Dans le Bordelais, les taxes américaines empêchent les négociants de dormir


AFP le 27/07/2025 à 10:15

Augmenteront-ils de 10%? 30%? 200%? Dans le Bordelais, les négociants en vin vivent depuis des mois au rythme des annonces du président américain Donald Trump sur les droits de douanes, assistant, impuissants, au bouleversement d'un secteur déjà en crise.

Car les Etats-Unis représentent de loin le premier marché d’exportation pour les vins de Bordeaux, avec plus de 400 millions d’euros de chiffre d’affaires (20% du total), suivis par la Chine (300 millions) et le Royaume-Uni (200 millions), selon Philippe Tapie, le président de Bordeaux Négoce.

« C’est très compliqué à gérer parce que c’est totalement insaisissable.

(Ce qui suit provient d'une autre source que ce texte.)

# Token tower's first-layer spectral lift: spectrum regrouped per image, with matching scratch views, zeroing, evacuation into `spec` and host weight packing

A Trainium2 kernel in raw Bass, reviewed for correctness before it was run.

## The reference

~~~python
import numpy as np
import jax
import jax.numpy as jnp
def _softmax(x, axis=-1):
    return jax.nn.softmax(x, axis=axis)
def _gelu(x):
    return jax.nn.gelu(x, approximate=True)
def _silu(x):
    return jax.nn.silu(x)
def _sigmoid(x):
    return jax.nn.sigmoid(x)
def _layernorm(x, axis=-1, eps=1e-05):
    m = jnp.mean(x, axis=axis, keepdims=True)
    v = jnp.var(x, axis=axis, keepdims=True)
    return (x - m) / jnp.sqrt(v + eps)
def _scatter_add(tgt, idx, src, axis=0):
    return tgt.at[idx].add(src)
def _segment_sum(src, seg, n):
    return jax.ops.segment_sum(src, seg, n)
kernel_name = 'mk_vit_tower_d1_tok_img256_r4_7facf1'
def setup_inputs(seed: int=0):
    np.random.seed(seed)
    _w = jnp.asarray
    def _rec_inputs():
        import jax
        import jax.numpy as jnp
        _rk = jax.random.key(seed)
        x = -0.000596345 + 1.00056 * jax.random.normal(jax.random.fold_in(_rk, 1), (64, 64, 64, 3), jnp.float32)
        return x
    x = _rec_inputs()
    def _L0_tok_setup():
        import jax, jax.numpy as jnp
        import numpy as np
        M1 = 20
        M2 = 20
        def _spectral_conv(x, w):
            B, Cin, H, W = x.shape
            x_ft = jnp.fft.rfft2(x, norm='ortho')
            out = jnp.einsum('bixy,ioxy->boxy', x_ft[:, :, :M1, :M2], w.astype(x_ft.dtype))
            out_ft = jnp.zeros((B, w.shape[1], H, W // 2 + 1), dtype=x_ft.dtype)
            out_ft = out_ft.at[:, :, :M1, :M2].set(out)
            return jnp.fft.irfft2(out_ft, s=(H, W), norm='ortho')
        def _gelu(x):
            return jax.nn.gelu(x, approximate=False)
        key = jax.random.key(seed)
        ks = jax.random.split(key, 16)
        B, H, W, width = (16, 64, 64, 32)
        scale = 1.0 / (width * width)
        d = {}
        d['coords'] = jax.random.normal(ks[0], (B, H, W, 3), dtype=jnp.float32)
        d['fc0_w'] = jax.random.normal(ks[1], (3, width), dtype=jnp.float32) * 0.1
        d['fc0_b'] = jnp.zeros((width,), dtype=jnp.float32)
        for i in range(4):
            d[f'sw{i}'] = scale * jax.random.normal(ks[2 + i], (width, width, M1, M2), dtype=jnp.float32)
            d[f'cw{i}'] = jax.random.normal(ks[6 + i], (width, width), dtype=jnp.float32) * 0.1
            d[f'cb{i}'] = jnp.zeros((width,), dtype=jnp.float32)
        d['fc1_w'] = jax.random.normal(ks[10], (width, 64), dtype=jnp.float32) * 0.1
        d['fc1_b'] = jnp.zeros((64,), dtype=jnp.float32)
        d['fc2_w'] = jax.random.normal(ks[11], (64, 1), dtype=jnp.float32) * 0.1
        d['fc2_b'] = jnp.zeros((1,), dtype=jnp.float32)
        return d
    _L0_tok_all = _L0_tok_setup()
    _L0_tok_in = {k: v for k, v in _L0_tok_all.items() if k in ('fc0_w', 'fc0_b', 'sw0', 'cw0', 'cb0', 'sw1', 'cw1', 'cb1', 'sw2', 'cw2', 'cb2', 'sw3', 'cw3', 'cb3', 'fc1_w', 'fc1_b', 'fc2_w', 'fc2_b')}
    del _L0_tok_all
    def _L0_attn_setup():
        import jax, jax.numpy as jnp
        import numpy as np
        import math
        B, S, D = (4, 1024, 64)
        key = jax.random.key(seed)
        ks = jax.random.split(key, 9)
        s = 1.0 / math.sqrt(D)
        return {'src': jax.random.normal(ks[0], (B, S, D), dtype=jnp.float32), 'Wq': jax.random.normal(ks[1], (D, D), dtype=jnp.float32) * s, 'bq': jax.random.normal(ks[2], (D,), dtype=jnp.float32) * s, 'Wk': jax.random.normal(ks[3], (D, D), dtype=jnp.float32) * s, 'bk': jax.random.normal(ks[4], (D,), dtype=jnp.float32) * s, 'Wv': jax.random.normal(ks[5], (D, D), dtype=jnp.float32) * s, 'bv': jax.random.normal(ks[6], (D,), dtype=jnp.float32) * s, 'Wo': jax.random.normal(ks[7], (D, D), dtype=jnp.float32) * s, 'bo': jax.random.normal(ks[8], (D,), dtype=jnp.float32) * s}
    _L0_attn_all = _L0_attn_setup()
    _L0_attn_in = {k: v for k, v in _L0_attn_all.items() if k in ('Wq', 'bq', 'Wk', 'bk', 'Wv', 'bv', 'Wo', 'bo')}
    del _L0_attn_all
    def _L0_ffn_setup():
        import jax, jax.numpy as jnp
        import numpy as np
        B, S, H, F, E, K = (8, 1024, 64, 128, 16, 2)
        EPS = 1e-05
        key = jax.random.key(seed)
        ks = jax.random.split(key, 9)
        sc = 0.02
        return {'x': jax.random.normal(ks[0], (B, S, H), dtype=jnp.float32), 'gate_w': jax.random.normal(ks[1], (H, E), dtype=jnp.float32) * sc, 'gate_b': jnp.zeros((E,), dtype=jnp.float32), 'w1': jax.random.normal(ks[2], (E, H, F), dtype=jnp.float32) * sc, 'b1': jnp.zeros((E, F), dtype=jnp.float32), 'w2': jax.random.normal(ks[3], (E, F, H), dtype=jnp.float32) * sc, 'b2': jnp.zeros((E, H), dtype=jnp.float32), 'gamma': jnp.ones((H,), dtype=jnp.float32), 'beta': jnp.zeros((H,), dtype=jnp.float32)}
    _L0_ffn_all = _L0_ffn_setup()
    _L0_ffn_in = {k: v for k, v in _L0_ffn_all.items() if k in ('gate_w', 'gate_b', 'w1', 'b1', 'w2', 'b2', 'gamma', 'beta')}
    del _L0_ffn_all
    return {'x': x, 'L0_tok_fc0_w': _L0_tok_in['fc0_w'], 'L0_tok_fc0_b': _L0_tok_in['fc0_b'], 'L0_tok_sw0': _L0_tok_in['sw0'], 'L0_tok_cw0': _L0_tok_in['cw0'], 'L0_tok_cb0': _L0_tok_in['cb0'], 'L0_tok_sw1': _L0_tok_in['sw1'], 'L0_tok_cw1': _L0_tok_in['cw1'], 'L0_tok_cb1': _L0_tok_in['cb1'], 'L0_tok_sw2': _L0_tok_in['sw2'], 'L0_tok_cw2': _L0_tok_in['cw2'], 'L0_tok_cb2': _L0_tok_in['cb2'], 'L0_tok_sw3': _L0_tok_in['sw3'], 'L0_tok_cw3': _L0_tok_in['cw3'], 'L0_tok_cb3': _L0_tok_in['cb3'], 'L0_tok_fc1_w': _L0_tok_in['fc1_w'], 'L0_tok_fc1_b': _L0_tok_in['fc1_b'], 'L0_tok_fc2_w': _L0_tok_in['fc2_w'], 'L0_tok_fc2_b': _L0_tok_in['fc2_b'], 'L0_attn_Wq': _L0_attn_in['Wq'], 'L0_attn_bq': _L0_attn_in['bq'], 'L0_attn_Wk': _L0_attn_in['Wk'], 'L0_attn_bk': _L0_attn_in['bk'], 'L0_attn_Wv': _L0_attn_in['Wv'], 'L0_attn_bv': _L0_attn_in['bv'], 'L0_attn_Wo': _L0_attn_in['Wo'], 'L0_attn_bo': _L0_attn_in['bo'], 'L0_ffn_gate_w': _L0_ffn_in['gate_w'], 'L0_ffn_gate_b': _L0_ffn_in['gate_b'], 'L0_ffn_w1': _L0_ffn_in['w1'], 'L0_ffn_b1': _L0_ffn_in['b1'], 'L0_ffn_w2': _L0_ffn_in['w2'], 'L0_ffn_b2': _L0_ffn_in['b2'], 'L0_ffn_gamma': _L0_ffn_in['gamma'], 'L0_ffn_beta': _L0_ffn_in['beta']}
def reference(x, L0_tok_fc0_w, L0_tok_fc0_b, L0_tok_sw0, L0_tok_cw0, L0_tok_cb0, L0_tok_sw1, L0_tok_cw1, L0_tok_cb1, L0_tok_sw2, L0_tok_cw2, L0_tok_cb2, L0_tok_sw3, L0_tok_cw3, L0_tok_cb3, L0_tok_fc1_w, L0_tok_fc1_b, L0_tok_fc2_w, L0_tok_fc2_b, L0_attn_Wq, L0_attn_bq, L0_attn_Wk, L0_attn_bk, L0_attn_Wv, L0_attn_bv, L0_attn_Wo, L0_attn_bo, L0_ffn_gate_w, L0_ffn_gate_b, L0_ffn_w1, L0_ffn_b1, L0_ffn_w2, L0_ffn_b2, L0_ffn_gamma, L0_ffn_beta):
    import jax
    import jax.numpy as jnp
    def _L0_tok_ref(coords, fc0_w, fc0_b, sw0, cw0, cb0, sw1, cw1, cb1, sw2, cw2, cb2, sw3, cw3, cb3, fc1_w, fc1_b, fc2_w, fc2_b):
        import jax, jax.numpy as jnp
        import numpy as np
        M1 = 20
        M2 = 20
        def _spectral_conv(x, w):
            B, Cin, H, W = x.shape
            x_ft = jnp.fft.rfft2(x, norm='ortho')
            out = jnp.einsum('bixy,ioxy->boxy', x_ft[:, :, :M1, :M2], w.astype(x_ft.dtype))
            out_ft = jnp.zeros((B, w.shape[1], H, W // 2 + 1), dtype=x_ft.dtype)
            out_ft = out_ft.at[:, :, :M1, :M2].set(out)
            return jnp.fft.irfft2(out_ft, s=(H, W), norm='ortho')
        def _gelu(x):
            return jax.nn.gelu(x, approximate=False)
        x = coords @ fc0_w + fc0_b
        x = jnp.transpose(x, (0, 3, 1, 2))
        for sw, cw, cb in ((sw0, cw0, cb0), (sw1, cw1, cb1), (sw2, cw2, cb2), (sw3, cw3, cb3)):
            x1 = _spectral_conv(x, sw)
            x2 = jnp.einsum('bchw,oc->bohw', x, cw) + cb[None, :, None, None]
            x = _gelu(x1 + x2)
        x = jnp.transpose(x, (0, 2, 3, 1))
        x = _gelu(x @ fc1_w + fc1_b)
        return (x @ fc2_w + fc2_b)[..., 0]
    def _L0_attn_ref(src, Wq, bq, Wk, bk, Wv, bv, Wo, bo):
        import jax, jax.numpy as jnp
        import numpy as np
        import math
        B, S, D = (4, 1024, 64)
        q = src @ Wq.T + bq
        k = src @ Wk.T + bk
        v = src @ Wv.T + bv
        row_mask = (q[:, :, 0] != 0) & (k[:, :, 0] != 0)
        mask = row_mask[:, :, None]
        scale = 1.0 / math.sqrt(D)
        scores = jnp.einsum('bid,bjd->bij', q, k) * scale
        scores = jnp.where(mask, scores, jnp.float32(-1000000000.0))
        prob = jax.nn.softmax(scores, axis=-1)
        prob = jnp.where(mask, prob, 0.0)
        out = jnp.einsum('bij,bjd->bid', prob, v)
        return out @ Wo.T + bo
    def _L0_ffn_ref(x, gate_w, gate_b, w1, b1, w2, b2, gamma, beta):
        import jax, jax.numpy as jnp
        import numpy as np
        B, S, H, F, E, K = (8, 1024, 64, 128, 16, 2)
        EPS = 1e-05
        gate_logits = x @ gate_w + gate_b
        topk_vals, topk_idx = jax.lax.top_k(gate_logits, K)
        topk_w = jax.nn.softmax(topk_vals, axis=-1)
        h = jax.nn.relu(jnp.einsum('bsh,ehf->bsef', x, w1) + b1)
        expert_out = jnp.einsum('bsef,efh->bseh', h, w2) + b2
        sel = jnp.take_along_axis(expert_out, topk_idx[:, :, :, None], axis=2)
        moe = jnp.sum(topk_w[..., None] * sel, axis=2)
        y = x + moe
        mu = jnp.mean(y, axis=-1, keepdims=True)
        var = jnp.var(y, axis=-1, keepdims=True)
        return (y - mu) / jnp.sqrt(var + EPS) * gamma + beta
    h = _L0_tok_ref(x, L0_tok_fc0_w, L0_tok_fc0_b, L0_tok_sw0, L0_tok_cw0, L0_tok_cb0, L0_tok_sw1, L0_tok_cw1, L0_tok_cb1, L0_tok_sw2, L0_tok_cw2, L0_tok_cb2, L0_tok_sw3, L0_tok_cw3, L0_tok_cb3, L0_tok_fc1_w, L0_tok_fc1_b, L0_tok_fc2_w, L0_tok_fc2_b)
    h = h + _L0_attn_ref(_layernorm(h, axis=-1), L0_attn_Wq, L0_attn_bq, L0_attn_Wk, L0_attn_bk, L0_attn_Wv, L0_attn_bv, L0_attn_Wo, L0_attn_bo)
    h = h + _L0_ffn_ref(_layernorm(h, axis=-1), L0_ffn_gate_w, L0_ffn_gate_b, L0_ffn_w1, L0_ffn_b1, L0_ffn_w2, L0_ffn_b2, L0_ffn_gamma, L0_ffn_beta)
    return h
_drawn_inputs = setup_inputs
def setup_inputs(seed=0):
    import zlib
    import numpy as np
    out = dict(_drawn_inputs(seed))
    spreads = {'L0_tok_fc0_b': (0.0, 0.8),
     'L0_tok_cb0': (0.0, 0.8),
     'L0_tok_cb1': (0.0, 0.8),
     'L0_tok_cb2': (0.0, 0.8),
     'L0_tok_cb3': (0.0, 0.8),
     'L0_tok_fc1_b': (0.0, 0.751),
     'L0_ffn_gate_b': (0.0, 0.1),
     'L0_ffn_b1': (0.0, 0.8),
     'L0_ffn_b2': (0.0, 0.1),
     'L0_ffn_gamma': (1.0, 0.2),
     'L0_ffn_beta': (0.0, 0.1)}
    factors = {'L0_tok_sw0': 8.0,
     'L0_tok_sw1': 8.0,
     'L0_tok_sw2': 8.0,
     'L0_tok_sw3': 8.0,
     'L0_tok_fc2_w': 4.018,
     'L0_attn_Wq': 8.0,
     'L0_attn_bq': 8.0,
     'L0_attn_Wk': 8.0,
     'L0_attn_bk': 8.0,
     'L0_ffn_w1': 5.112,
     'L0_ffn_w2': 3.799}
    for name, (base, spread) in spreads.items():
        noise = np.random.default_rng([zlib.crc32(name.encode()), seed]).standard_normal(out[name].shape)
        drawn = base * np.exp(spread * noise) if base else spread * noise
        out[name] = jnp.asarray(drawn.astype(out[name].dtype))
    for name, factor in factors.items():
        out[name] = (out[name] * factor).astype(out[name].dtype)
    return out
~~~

Un jour c’est blanc, le lendemain c’est noir, l’administration américaine peut changer d’avis du jour au lendemain, et nous, on n’a aucune visibilité », dit-il à l’AFP.

A la mi-mars, Donald Trump avait menacé l’Union européenne (UE), dans le cadre de négociations bilatérales, d’imposer des droits de douane de 200% sur les alcools, en riposte à un projet de taxes européennes sur le bourbon américain. Début avril, il brandit une nouvelle menace de 20% de droits de douane sur tous les produits européens, finalement suspendue.

Depuis, ces taxes s’élèvent à 10% mais fin mai le locataire de la Maison Blanche a encore menacé d’appliquer 50%, avant d’annoncer un taux de 30% à partir du 1er août, l’échéance des négociations en cours avec l’UE.

« A 10% ou 15%, on trouvera des solutions. A 30%, non. C’est la fin de l’histoire », lance le président du syndicat des négociants bordelais qui regrette que les exportateurs soient aujourd’hui « condamnés à être en stand-by, face à une administration américaine totalement imprévisible », pendant que les stocks s’accumulent.

Dans l’import-export, « on ne peut pas raisonner à la semaine »

Car, pour exporter du vin, « il y a un minimum de 30 jours de bateau. Si on passe de l’autre côté, en Californie, c’est 60 jours. On ne peut pas raisonner à la semaine », poursuit M. Tapie, assurant n’avoir « jamais été confronté à une situation pareille » en trente ans de métier.

Twins Bordeaux, l’une des principales maisons de négociants bordelais, est aussi particulièrement « impactée » par le yo-yo des annonces et des menaces.

« Le marché américain représente environ un tiers de notre chiffre d’affaires, soit quelque 30 millions d’euros », explique Sébastien Mosès, codirecteur et copropriétaire de Twins qui expédie habituellement plus d’un million de bouteilles par an aux Etats-Unis.

Depuis janvier, « on doit être à 50% de chiffre d’affaires en moins par rapport à l’année dernière », dit-il.

Les négociants jouent un rôle central dans la commercialisation du vin bordelais et assurent notamment la majorité des ventes à l’export.

« Jusqu’à présent, on arrive à peu près à sauver les meubles parce que dès l’élection de Donald Trump (le 5 novembre 2024, ndlr), on a anticipé et envoyé un maximum de stocks aux Etats-Unis fin 2024 », explique M. Mosès, soulignant que cette incertitude n’est « pas propice à la mise en place d’une stratégie stable ».

Expédition par avion

« On fonctionne vraiment au coup par coup, avec un niveau de risque élevé », dit-il.

Twins Bordeaux a même expédié en mars des caisses par voie aérienne, environ 10.000 bouteilles. « Mais uniquement des vins très chers, à pas moins de 150/200 euros la bouteille, car par avion c’est au moins deux fois et demi le prix d’un envoi par bateau », dit-il.

D’autres ont adopté des stratégies différentes bien avant le retour de Donald Trump à la présidence, comme la maison de négoce bordelaise Bouey pour qui le marché américain représente moins de 10% de ses exportations.

« On a entrepris depuis longtemps un éclatement géographique. Face au désordre du monde, les stratégies commerciales ne peuvent plus reposer sur une stratégie mono ou bi-pays », avait indiqué à l’AFP en avril Jacques Bouey, son PDG.

Pour le plus grand vignoble AOC de France, ces droits de douanes interviennent dans un contexte déjà difficile, avec notamment une baisse de la consommation et des difficultés générales à l’export qui ont entraîné une surproduction et un effondrement du prix du vrac. Début 2023, un tiers des quelque 5.000 vignerons bordelais se déclarait en difficulté.

« On commence à être catégorie champion du monde dans l’accumulation de problèmes », se désole Philippe Tapie.